Uma atenção às integrações é especialmente relevante quando elas ainda não existem (Web Services ou Conectores), situação muito comum em sistemas antigos. Nesses casos, quando o desenvolvimento do processo na plataforma DPA, tipicamente rápido por suas próprias características, pode esbarrar na lentidão do desenvolvimento de integrações.

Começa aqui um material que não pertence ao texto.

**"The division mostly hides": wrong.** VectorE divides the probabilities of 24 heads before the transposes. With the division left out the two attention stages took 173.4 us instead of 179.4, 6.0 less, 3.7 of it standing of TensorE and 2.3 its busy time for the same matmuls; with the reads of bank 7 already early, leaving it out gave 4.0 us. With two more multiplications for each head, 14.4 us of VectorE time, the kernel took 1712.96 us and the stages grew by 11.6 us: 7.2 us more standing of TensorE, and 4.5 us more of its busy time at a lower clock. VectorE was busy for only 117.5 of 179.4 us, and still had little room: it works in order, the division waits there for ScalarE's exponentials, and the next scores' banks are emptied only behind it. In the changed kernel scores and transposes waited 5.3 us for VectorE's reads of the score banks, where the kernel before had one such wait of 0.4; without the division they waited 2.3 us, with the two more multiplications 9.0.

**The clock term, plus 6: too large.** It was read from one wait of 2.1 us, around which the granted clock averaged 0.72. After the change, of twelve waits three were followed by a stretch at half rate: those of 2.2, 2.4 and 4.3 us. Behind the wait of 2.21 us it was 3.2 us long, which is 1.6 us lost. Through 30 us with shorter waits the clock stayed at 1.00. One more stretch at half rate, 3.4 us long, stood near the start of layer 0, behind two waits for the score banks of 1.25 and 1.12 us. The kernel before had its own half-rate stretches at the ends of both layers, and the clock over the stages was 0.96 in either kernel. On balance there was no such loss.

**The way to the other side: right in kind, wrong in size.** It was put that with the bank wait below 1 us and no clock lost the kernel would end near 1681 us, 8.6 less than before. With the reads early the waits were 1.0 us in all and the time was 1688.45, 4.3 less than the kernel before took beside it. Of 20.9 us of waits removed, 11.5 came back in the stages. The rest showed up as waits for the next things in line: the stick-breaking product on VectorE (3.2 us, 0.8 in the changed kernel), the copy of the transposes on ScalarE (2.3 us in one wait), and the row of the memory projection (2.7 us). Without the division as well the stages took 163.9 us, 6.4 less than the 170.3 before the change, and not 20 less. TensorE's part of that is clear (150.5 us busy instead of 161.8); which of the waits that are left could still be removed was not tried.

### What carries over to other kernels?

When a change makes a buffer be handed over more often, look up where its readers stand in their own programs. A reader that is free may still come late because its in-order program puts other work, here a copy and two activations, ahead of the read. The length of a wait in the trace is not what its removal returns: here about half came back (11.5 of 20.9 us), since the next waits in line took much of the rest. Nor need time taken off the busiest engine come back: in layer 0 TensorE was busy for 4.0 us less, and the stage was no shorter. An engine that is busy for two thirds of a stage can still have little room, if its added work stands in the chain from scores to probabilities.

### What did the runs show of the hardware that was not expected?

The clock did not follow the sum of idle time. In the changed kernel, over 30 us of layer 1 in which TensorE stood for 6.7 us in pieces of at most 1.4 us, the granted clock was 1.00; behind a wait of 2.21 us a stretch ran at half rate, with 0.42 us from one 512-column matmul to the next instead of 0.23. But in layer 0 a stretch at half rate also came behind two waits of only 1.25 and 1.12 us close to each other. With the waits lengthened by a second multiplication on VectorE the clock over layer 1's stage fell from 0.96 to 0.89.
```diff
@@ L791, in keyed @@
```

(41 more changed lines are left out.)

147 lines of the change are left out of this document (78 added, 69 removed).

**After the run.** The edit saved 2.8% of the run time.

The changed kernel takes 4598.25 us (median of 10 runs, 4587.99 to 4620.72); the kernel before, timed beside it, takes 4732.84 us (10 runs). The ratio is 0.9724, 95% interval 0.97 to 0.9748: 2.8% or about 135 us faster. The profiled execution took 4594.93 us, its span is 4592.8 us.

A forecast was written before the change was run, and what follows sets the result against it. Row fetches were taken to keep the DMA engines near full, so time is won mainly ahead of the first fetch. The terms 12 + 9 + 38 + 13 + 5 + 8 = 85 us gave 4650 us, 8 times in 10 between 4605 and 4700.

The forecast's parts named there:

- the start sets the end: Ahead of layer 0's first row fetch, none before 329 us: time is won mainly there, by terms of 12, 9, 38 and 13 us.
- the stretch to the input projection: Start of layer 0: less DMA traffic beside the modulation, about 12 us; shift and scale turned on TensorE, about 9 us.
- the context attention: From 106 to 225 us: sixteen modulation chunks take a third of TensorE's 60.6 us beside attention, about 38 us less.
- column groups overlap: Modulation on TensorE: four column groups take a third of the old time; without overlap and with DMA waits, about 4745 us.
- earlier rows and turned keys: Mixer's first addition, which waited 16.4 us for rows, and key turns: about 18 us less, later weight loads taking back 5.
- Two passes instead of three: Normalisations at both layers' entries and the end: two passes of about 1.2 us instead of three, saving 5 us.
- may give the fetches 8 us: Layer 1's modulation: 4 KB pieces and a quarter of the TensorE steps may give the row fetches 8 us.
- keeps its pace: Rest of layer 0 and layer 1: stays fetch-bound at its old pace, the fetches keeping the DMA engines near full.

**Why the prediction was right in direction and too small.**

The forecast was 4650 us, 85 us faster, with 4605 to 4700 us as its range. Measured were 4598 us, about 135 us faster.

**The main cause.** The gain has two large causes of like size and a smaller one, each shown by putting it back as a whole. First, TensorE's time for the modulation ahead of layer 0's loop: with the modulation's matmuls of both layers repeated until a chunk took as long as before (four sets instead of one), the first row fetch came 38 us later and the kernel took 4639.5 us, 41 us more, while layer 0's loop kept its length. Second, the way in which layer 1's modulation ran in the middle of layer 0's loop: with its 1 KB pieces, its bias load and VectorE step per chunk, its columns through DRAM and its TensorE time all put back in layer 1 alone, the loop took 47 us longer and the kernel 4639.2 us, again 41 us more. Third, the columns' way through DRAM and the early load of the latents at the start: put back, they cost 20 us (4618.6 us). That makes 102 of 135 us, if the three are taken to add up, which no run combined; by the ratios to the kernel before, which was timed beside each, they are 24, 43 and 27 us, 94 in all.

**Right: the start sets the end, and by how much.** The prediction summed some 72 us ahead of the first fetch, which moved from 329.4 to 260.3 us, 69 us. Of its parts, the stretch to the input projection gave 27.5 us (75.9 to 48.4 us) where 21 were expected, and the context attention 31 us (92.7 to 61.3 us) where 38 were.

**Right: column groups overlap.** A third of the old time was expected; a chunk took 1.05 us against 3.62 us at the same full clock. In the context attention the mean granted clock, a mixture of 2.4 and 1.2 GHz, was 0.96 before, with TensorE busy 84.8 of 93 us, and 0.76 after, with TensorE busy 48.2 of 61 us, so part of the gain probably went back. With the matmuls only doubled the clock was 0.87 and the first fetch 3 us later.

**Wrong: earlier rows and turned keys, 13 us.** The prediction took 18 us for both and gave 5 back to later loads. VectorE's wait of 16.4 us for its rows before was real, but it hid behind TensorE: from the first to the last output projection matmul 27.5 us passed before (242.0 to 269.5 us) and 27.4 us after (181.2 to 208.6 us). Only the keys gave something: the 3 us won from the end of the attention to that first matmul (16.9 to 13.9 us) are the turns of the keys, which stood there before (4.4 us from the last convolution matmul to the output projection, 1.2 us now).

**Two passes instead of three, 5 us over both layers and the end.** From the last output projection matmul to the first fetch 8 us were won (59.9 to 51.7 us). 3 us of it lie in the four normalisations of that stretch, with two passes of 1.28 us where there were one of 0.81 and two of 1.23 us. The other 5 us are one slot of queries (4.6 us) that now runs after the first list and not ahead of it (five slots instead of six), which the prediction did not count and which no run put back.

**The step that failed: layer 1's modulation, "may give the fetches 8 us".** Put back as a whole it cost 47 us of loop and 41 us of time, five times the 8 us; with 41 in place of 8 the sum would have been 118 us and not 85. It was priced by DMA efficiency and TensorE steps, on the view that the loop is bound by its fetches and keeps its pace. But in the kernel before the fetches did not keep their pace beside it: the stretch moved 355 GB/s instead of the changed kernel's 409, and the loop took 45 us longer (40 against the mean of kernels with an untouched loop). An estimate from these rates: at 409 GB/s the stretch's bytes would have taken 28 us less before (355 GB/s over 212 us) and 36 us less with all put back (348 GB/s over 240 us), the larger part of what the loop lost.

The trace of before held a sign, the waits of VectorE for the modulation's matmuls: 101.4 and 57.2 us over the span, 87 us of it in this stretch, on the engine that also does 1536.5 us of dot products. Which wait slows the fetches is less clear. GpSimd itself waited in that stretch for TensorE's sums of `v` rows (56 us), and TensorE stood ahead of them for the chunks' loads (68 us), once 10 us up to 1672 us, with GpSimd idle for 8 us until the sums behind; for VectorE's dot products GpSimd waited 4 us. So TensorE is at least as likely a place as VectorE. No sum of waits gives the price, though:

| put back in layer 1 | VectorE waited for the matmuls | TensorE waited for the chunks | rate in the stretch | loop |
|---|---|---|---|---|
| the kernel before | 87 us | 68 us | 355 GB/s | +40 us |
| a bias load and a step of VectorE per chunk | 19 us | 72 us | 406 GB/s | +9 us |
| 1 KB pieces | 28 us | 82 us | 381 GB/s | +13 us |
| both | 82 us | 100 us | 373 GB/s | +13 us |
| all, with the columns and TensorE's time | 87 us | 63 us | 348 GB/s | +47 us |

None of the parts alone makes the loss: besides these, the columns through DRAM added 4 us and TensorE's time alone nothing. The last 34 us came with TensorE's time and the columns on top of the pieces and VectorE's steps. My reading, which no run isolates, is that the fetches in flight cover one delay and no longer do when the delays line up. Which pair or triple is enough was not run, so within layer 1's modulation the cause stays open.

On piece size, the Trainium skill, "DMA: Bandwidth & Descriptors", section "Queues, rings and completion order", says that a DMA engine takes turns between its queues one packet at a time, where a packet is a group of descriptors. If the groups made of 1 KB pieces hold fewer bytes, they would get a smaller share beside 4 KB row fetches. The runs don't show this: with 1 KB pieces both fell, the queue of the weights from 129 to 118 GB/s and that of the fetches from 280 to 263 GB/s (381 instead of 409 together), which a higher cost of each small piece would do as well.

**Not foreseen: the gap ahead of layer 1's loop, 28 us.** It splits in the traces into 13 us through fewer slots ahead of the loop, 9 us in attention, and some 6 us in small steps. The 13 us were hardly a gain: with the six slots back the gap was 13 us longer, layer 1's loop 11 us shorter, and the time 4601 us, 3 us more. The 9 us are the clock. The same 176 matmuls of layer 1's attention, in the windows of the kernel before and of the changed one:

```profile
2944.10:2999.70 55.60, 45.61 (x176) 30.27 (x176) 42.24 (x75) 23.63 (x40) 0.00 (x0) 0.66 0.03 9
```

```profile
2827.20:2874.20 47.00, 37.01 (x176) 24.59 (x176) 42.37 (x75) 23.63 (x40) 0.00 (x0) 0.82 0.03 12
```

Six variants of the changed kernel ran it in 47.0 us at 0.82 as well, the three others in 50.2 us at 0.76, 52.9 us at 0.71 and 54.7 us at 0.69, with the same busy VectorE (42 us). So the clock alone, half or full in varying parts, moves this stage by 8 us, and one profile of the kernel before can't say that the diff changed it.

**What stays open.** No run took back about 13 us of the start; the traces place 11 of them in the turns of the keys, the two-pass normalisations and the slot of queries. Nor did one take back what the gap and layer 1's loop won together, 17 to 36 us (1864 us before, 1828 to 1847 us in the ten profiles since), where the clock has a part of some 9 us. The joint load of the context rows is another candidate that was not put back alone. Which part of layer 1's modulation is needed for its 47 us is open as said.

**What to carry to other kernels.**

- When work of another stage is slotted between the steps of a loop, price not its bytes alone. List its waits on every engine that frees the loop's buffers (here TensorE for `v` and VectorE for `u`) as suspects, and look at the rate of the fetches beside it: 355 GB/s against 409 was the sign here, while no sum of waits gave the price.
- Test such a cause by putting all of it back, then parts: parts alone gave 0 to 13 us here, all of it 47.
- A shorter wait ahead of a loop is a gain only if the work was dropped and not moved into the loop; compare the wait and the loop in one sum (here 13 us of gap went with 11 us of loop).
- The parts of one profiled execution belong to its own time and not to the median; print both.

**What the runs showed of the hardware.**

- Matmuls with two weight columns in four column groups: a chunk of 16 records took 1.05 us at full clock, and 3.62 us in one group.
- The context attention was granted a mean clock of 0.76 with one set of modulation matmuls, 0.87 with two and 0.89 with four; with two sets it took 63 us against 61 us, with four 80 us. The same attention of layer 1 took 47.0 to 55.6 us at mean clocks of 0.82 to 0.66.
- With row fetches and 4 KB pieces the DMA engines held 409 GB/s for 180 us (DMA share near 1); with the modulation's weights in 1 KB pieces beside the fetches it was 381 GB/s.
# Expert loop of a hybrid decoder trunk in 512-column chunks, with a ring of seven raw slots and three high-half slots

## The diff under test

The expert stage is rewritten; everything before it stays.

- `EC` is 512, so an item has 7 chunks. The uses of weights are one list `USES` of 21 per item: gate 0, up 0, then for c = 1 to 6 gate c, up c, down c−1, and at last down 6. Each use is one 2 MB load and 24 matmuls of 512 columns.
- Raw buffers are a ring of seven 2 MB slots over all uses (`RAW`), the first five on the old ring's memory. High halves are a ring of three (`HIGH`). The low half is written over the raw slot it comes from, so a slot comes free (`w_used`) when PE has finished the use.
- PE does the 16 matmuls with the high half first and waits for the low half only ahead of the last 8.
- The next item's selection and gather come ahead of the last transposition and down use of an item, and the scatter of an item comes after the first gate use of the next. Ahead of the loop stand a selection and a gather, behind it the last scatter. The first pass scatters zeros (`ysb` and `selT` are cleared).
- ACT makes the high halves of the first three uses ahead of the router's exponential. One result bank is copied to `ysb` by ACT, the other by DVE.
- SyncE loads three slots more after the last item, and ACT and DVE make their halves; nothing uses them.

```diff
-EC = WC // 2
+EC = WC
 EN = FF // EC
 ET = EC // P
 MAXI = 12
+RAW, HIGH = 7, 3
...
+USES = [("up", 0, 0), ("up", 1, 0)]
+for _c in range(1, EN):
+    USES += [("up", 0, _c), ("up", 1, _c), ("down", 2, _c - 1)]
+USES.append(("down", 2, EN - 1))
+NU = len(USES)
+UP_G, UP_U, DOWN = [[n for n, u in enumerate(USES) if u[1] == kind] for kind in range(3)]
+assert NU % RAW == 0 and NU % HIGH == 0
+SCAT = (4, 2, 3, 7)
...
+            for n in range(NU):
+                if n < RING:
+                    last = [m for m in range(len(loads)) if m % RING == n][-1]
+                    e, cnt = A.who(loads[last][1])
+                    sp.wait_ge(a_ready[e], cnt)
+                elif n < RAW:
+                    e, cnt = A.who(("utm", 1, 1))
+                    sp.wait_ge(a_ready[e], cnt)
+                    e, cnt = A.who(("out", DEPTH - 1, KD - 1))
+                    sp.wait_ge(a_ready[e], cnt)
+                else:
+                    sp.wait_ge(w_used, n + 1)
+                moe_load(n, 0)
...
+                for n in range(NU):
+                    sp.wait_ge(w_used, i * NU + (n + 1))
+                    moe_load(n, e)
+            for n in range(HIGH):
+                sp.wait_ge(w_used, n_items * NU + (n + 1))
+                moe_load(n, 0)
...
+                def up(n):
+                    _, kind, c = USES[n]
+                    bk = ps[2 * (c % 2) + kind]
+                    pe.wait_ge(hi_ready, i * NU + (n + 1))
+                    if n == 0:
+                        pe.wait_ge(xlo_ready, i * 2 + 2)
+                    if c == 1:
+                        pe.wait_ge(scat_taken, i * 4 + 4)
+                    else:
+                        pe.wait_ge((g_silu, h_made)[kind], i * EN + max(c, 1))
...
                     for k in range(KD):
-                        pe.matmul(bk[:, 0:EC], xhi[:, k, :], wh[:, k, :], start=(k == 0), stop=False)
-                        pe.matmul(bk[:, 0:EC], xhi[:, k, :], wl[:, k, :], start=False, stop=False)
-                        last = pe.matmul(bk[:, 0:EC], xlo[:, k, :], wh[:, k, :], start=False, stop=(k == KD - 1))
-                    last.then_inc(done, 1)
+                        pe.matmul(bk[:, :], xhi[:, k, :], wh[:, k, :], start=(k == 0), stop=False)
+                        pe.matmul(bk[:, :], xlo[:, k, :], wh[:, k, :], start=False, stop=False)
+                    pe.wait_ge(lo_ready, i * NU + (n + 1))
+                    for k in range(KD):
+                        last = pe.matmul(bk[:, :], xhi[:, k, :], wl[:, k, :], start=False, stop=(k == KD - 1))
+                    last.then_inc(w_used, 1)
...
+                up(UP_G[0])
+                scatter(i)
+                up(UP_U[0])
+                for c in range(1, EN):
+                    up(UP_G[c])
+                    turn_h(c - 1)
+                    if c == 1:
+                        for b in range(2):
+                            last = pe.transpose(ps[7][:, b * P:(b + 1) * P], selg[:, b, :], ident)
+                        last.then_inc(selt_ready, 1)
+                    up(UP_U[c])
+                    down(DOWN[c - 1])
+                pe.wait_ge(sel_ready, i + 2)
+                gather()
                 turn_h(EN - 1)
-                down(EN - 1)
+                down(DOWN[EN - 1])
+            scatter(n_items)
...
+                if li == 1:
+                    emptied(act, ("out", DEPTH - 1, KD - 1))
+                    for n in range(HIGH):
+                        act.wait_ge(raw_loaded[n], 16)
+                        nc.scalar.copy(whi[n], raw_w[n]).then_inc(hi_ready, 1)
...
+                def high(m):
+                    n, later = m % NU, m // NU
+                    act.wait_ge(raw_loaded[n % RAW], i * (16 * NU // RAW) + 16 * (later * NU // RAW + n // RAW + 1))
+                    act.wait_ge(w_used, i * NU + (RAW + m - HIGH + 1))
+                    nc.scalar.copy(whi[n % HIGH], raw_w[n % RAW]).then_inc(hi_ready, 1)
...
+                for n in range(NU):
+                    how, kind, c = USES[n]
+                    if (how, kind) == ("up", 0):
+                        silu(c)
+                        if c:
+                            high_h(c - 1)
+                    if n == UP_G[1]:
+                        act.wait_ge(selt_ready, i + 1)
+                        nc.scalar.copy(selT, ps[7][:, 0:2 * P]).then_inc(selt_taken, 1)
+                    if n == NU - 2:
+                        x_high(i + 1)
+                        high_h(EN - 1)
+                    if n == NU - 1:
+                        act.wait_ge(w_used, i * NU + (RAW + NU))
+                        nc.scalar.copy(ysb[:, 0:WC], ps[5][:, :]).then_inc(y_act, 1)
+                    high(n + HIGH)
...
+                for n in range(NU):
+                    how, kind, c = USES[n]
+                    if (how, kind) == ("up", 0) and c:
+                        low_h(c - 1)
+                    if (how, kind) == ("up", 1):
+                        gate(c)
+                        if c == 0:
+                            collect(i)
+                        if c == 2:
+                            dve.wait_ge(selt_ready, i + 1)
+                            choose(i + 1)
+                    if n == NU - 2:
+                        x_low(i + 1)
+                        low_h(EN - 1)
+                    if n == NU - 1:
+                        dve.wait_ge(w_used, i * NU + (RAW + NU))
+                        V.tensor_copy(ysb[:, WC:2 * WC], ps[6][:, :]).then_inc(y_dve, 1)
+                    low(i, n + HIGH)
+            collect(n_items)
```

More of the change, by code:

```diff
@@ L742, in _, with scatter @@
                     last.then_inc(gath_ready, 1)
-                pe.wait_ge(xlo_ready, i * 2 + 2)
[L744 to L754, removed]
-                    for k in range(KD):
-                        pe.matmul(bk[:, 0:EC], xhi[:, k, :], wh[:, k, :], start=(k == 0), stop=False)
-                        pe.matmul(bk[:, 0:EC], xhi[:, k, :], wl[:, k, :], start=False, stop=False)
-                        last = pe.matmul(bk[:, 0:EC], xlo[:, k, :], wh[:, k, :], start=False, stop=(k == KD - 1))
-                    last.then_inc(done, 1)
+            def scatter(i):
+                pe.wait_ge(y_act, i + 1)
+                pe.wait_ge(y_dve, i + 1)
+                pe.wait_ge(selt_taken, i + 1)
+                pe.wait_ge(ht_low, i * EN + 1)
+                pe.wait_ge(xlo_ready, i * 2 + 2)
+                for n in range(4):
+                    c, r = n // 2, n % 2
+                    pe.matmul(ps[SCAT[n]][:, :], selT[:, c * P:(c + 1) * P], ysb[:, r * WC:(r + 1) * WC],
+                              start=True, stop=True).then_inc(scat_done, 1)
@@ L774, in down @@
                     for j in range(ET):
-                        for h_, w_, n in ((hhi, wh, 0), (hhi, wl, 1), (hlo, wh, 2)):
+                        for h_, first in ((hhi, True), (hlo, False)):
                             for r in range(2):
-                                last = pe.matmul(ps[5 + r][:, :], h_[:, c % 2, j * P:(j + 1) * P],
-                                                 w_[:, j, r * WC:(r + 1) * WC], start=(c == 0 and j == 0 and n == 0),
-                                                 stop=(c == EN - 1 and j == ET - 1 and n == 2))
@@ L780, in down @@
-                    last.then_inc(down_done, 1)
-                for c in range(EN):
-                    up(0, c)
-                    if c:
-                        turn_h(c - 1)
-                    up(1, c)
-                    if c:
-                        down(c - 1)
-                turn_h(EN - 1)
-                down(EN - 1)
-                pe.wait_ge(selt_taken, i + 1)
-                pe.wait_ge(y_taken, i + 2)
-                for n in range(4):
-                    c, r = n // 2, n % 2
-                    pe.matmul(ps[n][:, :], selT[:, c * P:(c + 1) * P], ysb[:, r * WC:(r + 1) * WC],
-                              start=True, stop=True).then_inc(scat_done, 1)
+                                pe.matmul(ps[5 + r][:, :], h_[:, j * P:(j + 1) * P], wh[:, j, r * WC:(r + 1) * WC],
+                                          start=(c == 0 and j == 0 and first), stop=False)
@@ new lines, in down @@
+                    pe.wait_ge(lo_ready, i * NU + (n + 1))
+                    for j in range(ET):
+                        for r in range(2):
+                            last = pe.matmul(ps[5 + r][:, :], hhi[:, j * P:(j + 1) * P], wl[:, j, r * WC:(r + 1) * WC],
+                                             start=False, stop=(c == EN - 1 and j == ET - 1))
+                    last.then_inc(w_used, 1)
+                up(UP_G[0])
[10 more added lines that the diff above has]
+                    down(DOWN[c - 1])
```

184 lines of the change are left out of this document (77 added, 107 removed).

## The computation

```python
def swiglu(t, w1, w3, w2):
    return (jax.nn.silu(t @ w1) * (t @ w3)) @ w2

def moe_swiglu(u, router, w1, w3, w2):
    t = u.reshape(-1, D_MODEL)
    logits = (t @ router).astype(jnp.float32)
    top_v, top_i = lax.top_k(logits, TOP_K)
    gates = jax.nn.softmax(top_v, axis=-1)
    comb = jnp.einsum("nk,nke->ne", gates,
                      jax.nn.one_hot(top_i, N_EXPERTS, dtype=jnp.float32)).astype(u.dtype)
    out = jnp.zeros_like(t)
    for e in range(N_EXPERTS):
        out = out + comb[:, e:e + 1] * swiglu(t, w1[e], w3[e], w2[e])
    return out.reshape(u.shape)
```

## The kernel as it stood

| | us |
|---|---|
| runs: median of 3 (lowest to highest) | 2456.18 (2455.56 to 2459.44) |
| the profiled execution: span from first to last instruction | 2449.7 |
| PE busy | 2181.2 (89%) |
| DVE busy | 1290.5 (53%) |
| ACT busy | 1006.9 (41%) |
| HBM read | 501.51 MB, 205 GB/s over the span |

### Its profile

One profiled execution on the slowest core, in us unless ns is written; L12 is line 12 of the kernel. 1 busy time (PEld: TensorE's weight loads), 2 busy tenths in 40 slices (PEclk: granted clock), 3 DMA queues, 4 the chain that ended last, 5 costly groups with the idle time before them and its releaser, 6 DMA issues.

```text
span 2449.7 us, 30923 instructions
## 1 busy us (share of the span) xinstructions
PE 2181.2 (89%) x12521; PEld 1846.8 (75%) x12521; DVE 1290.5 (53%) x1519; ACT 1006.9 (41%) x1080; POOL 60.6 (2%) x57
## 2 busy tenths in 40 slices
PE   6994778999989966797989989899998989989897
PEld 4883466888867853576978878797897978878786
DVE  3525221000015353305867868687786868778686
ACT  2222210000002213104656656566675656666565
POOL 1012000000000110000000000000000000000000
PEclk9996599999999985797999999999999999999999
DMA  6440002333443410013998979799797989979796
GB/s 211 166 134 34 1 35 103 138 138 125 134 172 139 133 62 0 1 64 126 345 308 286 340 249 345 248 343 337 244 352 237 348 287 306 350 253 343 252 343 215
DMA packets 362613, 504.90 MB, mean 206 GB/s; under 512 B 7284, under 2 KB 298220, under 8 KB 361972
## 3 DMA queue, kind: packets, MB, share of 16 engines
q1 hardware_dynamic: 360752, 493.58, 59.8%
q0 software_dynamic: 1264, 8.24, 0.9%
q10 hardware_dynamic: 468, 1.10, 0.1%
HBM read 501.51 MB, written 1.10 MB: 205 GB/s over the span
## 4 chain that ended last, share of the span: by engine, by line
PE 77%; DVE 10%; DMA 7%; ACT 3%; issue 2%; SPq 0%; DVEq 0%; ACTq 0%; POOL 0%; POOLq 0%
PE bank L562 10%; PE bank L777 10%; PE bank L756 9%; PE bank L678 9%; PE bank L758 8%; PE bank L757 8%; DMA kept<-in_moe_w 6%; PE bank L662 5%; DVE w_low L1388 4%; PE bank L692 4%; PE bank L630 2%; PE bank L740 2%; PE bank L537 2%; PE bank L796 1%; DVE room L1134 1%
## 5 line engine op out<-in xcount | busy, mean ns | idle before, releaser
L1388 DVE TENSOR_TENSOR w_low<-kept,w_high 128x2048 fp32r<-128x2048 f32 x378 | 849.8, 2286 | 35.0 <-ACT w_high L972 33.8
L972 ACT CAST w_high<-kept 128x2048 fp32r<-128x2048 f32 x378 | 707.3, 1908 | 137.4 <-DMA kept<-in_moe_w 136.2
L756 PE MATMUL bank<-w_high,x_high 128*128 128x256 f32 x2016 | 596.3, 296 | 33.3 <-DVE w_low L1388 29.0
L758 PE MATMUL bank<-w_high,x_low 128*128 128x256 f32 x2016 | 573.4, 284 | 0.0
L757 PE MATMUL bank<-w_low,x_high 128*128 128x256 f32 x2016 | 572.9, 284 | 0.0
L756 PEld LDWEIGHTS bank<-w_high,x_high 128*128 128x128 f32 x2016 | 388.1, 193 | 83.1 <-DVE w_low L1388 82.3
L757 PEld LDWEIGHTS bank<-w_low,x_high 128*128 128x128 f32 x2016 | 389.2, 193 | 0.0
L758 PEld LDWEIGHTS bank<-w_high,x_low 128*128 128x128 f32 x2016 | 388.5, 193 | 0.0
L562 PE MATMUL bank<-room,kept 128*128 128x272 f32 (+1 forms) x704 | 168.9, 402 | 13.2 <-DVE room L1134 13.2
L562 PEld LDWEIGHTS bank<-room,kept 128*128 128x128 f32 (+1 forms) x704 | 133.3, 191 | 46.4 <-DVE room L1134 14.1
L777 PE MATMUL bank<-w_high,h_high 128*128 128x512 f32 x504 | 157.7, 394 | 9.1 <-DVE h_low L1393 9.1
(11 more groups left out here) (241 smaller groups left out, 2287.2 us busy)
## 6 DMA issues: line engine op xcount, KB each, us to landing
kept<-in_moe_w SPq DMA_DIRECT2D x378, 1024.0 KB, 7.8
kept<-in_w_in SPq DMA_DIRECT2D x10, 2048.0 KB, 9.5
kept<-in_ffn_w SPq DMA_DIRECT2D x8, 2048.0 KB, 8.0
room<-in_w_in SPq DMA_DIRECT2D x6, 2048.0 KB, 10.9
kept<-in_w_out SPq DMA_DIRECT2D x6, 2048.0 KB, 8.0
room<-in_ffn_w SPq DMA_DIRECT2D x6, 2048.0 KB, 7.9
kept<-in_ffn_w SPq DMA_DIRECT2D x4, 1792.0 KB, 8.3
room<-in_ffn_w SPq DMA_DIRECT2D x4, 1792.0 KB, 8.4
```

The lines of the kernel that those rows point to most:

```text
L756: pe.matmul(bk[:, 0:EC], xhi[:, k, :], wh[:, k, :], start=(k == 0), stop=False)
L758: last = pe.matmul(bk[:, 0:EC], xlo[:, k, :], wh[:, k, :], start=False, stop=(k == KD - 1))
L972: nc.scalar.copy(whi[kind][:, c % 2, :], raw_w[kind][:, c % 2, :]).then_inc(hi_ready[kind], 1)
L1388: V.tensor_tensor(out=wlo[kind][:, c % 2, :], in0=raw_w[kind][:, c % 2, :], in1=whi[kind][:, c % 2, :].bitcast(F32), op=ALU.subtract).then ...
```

Outro aspecto relacionado a integrações é o uso de bases de dados pré-existentes. Essas bases, quando contém inconsistências, podem prejudicar sobremaneira a qualidade dos resultados. Vamos exemplificar com uma situação bem básica: queremos utilizar a base de clientes em um processo que, em dado momento, será preciso enviar um e-mail para o cliente automaticamente. Caso essa base esteja com essa informação faltando ou incorreta, o e-mail nunca irá chegar, podendo gerar reclamações e/ou atrasos no processo.

Sugerimos algumas ações:

Analisar se a integração é imprescindível para uma primeira versão. Muitas vezes é possível propor uma versão sem integração, simplificando muito a implementação, e avançar sobre ela em versões subsequentes;

  1. Caso contrário, faça com que as integrações sejam iniciadas o mais cedo possível no cronograma do projeto, para que, quando necessárias, elas já estejam disponíveis. Atenção aos testes das integrações. Disponíveis significa também competentemente testadas, mesmo que ambientes de testes sejam montados especificamente com esse objetivo;
  2. Incluir o mais precocemente possível a análise de consistência da base de dados e as ações para mitigar eventuais inconsistências encontradas.

Infraestrutura

Por fim, é fundamental a infraestrutura necessária para garantir o desempenho e a disponibilidade dos processos automatizados. Uma forte tendência é a adoção do modelo PaaS (Platform as a Service) como uma forma de viabilizar a plataforma sem que o peso de sua administração recaia sobre as já sobrecarregadas equipes de TI das organizações. De qualquer forma, nuvem ou não, essa infraestrutura deve ser dimensionada de forma a dar a vazão adequada aos processos automatizados, contemplando poder de processamento, armazenamento e comunicação.

Conclusão

Automatizar processos na velocidade em que os desafios nos são apresentados no mundo real, onde as mudanças ocorrem cada vez mais rapidamente e somos cada vez mais exigidos por respostas rápidas, é certamente um grande motivador para a adoção das tecnologias e práticas de BPM. É necessário, entretanto, atentar para pontos de atenção relevantes e agir sobre eles. É essa a nossa contribuição em relação a esse assunto, que, com certeza, não é definitiva. Fique à vontade para contribuir e interagir deixando seu comentário abaixo. Muito sucesso em seus projetos!